The means by which a function might be designated for special
treatment is a quality of implementation (Q-o-I). Plausible means
include the use of pseudo storage class specifiers like __irq
or
__declspec(irq)
, or attributes like __attribute__((irq))
, in a
function’s declaration.
To support safely not using the SP alignment option, compilers should offer an option (Q-o-I) to:
Not generate LDRD/STRD.
Fault the use of 8-byte aligned, stack allocated data.
(8-byte aligned parameters to variadic functions need not be faulted if the tool chain implements the repair described in Repair of va_start and va_arg).
Or, if that is too difficult, fault all uses of 8-byte data types.
A program that makes no us of LDRD/STRD cannot suffer the failure described in Alignment fault or UNPREDICTABLE behavior.
A program that makes no use of 8-byte aligned, stack allocated data cannot suffer the failure described in Application failure. And a program that makes no use 8-byte types certainly makes no use of 8-byte aligned, stack allocated data.
Assembly language programmers must, of course, certify the safety of their own code.

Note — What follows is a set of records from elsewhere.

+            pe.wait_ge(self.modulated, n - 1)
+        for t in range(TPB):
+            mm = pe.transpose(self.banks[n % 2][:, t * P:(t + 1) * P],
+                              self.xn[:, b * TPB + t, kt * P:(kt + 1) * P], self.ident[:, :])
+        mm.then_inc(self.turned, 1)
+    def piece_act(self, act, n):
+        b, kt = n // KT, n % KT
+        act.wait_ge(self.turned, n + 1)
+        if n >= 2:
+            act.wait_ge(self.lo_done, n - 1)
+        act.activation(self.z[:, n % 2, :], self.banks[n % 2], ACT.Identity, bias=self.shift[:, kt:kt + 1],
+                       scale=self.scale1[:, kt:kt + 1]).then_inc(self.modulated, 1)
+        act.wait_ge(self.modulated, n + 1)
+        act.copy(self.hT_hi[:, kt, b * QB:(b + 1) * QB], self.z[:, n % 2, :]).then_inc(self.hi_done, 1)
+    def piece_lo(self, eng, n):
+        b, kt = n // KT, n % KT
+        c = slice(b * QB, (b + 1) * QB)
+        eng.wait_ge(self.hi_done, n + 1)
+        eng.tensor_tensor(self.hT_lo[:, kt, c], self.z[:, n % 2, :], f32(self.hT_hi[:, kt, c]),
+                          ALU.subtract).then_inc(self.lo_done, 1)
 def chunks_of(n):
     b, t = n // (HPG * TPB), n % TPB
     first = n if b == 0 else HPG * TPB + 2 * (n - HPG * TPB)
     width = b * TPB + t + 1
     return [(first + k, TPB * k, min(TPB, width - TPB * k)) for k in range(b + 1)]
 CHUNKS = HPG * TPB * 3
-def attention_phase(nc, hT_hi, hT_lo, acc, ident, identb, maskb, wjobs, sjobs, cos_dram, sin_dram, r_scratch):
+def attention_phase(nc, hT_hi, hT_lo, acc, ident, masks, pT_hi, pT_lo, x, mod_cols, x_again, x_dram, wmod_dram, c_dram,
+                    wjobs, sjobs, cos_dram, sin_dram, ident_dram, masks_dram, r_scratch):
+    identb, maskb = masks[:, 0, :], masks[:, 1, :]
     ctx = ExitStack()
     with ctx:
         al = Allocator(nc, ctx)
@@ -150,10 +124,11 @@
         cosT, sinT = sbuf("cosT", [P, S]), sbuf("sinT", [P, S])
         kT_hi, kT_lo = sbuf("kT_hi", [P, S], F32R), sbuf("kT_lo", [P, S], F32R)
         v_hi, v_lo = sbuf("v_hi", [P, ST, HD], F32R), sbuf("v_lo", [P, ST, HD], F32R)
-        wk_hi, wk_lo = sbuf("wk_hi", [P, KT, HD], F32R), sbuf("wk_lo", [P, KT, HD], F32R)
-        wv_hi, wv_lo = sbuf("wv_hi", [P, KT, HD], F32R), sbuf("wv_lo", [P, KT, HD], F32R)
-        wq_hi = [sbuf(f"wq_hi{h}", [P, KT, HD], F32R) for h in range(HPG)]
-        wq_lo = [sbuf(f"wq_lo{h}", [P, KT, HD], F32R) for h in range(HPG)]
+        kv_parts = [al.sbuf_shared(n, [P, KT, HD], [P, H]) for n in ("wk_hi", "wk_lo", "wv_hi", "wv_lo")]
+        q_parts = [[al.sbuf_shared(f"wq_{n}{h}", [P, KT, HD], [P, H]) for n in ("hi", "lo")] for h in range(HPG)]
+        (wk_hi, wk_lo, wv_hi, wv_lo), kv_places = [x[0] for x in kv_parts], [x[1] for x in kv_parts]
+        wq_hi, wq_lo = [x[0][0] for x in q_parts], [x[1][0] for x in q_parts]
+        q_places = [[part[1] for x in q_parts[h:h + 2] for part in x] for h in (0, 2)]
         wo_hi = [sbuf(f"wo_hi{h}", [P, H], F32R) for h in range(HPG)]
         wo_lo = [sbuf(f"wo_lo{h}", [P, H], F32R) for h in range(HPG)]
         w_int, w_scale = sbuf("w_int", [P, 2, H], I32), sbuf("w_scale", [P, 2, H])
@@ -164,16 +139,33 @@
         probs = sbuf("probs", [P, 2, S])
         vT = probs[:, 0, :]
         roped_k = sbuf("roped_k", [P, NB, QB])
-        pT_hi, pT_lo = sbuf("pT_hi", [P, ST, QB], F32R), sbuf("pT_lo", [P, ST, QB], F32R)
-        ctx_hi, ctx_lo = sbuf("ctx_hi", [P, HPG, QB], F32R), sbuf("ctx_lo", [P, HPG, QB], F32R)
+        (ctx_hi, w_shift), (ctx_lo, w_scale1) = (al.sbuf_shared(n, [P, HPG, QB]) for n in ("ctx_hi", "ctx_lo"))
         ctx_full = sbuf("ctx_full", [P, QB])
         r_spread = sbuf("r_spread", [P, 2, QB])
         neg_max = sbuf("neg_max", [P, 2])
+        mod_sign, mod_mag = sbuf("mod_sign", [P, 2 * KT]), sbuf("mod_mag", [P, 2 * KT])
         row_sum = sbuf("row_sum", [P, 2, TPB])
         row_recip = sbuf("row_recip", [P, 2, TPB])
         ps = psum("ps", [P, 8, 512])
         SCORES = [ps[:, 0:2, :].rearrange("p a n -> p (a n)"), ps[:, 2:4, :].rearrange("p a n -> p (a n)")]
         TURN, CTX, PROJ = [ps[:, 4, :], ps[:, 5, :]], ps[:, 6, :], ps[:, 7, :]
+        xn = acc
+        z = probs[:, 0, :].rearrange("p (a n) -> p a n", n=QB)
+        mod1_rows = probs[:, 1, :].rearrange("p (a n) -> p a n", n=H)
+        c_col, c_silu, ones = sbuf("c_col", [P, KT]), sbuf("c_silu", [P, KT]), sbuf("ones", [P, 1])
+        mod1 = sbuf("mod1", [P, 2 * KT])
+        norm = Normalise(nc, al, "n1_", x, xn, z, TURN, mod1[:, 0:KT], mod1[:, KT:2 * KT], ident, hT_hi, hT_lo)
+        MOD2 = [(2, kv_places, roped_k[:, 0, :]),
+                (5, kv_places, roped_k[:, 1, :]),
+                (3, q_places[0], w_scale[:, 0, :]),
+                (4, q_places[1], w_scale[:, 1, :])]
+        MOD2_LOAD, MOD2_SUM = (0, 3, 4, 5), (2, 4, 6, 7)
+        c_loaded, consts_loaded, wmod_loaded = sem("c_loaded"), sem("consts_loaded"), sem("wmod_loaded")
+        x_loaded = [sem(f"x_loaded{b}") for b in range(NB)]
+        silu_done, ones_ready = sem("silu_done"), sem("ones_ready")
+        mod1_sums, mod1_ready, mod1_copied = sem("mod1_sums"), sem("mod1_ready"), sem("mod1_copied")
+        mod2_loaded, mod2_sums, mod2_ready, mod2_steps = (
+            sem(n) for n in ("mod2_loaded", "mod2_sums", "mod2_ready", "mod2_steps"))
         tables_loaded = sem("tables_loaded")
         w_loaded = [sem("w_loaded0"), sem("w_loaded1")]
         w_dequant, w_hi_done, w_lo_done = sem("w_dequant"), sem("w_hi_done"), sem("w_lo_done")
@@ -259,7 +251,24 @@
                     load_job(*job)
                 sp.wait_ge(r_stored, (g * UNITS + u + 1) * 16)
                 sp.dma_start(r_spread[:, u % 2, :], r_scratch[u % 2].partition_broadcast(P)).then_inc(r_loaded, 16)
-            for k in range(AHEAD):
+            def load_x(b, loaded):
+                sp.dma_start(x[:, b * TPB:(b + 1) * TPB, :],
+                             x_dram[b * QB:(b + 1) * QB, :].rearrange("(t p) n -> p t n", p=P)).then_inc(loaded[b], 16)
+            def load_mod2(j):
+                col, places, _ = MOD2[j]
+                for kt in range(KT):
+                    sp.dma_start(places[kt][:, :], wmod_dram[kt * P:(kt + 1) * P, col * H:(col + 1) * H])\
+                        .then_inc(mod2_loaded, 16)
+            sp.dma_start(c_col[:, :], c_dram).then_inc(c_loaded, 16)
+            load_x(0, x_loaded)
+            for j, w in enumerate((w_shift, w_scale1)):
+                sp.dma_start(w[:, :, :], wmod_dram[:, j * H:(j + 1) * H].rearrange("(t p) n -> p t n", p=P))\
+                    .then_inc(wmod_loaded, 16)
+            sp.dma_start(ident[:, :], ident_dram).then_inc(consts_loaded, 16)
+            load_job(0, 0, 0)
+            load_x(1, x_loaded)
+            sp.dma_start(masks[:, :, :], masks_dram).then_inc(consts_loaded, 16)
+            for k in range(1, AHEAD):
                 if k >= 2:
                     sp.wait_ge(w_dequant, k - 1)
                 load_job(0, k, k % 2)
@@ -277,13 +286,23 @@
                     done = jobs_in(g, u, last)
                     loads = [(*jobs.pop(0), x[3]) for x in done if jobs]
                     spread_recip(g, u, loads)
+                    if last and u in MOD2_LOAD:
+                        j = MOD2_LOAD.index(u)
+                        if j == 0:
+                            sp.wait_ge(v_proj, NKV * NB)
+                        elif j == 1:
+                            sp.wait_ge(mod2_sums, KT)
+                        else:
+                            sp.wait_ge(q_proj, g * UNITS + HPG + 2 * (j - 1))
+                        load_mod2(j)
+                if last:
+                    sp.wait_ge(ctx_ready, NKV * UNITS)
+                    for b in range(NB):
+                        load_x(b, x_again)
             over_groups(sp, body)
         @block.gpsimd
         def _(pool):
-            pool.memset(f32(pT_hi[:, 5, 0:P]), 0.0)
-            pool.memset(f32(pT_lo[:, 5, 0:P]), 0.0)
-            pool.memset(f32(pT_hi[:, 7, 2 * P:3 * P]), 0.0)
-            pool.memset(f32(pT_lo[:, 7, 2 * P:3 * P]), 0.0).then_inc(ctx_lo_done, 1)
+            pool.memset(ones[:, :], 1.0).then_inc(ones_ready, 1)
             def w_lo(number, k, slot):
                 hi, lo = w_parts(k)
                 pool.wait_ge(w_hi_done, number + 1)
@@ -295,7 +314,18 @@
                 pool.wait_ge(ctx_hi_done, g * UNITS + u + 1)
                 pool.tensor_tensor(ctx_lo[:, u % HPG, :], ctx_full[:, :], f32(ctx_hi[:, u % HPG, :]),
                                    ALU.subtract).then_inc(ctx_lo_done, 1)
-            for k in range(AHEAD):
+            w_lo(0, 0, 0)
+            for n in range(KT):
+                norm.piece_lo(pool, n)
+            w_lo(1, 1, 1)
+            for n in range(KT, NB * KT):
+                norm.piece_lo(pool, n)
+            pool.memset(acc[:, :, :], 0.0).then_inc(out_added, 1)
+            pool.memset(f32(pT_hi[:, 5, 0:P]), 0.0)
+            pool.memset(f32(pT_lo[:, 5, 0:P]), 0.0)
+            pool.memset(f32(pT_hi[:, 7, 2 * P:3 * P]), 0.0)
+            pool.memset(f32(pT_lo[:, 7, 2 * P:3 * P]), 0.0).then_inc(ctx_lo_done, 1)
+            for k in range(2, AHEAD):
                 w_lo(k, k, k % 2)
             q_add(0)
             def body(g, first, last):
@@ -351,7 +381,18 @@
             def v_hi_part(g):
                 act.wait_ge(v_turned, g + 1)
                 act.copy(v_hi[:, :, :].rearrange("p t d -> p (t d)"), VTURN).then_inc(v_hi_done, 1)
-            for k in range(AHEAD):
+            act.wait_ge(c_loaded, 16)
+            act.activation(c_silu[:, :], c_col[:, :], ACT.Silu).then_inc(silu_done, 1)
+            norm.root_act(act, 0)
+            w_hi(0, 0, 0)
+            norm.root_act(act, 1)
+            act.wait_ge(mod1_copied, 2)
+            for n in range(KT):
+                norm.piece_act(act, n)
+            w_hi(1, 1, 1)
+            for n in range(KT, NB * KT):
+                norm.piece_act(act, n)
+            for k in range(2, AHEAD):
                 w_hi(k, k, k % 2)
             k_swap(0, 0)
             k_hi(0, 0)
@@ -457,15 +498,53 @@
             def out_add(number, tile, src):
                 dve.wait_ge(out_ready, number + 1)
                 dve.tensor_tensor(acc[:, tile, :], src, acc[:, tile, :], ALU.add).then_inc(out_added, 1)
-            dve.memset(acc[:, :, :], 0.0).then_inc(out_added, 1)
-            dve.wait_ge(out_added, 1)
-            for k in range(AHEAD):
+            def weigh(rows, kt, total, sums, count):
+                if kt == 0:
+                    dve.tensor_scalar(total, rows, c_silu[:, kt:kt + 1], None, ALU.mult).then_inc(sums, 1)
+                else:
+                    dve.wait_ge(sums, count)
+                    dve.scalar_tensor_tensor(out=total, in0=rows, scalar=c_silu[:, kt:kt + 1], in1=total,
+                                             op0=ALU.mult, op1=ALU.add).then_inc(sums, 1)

To avoid injecting a fault into their users’ programs in execution
environments that do not correctly align SP, software development tools
should offer an option (Q-o-I) to repair the C library’s stdarg.h macros
va_start
and va_arg
, as follows.
(We assume va_start
expands to a call to the intrinsic function __va_start
,
and va_arg
to a call to __va_arg
. It is already very difficult – or
impossible – to implement va_start
and va_arg
in a way that evaluates each
argument only once – as required by the C standard – without the assistance
of at least one intrinsic function).
__va_start
should return a pointer value ap
with bit[1] set if SP was 4
modulo 8 on entry to the containing function.

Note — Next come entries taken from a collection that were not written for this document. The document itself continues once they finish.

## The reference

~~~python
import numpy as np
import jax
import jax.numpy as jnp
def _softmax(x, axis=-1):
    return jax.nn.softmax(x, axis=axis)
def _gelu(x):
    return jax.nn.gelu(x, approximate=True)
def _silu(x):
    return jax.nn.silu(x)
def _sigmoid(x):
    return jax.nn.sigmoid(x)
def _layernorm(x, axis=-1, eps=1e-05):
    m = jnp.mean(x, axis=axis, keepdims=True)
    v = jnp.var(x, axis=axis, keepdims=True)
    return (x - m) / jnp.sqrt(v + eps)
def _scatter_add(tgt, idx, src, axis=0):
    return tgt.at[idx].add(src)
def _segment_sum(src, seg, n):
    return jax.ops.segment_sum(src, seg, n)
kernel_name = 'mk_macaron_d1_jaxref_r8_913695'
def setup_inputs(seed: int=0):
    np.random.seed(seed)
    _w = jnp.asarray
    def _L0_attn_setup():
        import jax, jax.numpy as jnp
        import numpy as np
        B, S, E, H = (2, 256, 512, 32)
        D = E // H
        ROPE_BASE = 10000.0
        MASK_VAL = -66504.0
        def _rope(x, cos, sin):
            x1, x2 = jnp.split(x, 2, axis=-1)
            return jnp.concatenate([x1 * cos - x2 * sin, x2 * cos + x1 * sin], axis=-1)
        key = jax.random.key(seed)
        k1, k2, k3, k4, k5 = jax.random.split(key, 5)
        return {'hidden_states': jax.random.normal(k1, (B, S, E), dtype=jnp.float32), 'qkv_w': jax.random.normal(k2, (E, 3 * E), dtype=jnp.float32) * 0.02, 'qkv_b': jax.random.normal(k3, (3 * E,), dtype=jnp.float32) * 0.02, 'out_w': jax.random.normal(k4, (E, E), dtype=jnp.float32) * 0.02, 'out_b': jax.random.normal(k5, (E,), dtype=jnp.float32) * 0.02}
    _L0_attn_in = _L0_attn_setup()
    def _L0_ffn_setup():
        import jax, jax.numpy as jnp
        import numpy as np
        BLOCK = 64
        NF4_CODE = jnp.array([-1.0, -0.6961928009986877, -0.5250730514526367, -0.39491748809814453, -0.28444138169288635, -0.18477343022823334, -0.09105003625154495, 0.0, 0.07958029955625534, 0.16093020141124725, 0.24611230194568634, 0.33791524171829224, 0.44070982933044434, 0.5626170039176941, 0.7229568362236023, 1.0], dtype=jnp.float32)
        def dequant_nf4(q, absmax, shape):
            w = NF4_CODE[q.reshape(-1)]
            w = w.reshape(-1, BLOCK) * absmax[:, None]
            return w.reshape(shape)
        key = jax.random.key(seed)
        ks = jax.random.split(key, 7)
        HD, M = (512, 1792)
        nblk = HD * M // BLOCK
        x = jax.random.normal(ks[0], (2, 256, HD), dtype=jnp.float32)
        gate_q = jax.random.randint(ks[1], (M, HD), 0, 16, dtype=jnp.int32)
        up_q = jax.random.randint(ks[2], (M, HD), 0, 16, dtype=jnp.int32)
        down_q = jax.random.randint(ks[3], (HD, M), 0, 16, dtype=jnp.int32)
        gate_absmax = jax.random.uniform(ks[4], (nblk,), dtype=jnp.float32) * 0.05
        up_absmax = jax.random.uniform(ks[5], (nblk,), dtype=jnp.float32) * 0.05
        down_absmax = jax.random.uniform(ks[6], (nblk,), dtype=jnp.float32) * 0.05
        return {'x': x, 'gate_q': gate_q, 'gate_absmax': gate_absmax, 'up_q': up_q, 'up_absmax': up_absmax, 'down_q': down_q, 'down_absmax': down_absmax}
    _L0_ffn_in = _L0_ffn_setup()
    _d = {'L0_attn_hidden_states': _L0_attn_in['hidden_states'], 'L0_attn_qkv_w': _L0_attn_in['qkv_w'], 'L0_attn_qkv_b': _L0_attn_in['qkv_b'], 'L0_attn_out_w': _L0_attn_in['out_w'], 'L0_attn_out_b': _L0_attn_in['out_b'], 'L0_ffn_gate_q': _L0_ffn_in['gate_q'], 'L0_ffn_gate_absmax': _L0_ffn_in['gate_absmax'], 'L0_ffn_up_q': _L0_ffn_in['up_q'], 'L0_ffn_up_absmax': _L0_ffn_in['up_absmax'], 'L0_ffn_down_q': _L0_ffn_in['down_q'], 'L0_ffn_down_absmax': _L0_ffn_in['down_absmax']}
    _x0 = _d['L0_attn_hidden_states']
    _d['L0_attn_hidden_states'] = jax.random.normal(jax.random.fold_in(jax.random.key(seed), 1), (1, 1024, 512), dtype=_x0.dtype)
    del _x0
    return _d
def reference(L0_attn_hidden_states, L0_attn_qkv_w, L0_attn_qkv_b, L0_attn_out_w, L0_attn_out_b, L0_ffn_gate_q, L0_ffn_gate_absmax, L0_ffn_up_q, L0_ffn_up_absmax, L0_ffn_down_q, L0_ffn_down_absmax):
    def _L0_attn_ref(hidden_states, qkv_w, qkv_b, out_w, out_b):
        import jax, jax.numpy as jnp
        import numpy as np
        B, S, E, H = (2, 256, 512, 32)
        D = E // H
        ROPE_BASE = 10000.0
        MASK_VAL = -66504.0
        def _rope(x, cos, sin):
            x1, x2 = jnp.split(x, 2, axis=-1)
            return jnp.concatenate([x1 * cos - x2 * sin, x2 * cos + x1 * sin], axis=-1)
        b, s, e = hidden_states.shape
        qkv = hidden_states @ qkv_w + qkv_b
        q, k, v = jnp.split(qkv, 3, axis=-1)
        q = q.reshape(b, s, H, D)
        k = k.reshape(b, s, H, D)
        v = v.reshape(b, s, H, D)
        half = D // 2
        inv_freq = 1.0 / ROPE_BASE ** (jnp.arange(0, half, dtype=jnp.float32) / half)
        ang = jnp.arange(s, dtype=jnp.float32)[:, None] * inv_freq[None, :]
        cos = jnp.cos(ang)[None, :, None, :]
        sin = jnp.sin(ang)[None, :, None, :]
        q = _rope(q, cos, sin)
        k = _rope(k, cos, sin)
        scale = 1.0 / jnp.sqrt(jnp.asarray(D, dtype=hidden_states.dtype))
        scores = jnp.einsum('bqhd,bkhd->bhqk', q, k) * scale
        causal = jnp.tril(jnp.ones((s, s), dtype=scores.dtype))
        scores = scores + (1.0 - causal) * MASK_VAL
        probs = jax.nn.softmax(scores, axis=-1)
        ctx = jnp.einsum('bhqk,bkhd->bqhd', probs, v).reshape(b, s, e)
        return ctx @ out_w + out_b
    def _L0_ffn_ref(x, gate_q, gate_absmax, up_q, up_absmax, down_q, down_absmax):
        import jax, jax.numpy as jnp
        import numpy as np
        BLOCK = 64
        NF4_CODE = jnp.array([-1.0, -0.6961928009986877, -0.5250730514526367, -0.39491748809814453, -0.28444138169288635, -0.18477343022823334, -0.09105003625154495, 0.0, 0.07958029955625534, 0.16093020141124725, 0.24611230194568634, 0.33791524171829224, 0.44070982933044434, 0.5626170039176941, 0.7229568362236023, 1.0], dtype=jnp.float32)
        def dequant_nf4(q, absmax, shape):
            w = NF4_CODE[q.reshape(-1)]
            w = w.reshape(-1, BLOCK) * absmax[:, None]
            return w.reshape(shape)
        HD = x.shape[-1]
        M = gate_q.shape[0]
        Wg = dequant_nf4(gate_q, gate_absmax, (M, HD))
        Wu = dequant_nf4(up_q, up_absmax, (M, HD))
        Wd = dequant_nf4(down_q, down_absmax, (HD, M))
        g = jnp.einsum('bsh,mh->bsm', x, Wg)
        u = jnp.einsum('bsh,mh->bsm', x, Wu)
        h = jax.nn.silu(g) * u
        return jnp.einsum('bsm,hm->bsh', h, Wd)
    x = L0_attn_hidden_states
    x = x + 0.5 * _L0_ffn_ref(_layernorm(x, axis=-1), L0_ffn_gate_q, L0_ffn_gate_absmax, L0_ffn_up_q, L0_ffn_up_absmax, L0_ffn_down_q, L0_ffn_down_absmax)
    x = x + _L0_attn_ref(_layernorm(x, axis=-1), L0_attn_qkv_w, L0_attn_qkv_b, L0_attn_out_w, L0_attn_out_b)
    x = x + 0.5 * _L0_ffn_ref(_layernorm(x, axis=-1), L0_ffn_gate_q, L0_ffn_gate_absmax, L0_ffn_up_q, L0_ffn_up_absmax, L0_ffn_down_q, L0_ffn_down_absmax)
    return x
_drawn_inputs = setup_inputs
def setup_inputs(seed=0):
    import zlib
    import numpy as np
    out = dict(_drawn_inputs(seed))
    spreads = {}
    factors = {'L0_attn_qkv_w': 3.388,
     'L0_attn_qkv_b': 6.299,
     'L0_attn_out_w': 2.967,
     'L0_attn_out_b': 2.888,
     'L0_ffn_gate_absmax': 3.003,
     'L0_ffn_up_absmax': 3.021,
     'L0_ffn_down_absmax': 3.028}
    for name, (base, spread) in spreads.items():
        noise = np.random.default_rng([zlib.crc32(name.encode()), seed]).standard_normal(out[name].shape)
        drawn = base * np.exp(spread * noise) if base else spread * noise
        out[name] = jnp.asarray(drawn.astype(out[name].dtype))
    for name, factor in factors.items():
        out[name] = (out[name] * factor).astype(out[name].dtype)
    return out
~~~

- The function containing the call to
__va_start
has the variadic parameter list allocated in the stack frame. - Because arguments are guaranteed to be 4-byte aligned (by C’s argument
promotion rules and the AAPCS requirement that SP be 4-byte aligned at
all instants), bits[1:0] of
ap
are otherwise 0. - Coding the SP-misaligned case as 1 produces a
__va_start
compatible with an ordinary (not repaired)__va_arg
in conforming environments in which SP is 0 modulo 8 at function entry.

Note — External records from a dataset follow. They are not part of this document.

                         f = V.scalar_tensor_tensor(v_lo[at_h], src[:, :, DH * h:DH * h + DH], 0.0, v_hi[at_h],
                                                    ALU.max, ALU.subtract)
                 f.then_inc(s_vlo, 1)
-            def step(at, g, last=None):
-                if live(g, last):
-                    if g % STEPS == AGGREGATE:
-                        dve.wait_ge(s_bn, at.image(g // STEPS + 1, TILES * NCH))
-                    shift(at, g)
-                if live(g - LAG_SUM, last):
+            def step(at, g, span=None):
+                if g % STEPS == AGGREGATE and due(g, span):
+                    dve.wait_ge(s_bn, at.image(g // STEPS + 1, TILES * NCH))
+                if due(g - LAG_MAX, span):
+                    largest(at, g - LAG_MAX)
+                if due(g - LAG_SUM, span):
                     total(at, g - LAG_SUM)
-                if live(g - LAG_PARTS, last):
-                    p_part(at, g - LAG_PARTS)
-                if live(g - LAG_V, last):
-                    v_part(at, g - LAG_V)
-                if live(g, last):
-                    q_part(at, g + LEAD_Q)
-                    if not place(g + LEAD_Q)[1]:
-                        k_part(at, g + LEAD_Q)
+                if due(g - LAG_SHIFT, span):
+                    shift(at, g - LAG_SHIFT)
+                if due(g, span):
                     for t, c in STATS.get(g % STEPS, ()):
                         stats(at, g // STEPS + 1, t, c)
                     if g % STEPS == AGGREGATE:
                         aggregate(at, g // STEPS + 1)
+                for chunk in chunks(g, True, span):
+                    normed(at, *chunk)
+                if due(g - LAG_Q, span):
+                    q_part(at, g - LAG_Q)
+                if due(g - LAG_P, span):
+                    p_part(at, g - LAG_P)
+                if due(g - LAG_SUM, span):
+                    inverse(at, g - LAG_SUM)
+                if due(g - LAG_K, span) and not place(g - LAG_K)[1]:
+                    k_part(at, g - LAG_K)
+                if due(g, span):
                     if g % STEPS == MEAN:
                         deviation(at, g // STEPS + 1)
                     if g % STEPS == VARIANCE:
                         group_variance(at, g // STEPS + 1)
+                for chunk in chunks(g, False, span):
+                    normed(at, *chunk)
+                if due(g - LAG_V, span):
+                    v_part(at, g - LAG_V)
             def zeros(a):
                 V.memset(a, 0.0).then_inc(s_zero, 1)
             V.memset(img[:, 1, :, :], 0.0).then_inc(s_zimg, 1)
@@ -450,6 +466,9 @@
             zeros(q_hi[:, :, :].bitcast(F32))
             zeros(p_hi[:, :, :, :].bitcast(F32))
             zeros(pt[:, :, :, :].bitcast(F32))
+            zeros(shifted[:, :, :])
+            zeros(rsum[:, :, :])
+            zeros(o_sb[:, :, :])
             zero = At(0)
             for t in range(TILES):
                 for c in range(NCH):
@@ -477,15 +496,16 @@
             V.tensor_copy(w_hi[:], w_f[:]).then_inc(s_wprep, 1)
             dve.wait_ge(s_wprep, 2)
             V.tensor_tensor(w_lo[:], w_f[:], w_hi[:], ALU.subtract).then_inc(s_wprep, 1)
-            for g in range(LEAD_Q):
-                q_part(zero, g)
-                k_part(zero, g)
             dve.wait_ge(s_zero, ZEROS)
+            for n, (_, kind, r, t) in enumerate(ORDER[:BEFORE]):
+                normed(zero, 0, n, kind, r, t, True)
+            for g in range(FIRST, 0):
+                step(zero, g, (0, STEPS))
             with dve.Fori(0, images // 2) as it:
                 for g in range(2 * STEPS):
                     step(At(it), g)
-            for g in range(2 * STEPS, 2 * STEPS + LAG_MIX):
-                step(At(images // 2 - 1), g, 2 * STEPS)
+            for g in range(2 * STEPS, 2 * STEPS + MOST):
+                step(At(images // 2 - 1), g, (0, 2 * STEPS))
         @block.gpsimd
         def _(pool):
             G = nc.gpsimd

If T is a data type requiring 8-byte alignment, __va_arg(ap, T)
must
increment the pointer it calculates by 4 bytes (to skip a padding word
inserted at compile time) if:
(bit[1] of ap is 0 and bit[2] of ap is 1) or (bit[1] of ap is 1 and bit[2] of ap is 0).
Whatever the sort of T, __va_arg(ap, T)
must clear bit 1 of the pointer it
calculates before dereferencing it.
- This implementation of
__va_arg
is compatible with an ordinary (not repaired)__va_start
in conforming environments in which SP is 0 modulo 8 at function entry and bit 1 ofap
is always 0.
Armv7M is unique in making it possible (absent the problem discussed in this advisory note) to attach an AAPCS-conforming function directly to an exception vector.
(Under previous architecture versions and other architecture strands, some ‘glue’ code is required between an exception vector and an AAPCS-conforming function. Usually, an OS, RTOS, or run-time system provides this code. Considerations relating to such systems were discussed in Operating systems and run-time environments).
Cortex-M3 is the first implementation of Armv7M.
Revision 0 of Cortex-M3 (CM3_r0) does not align SP to a multiple of 8 on entry to exceptions.
Users of CM3_r0 must take appropriate precautions if the correctness of their software might depend on the alignment of stack-allocated data presumed by development tools to be 8-byte aligned.
Revision 1 of Cortex-M3 will offer a configurable option to align SP to a multiple of 8 on entry to exceptions.
A future revision of the M profile architecture will require SP to be 8-byte aligned on entry to exceptions.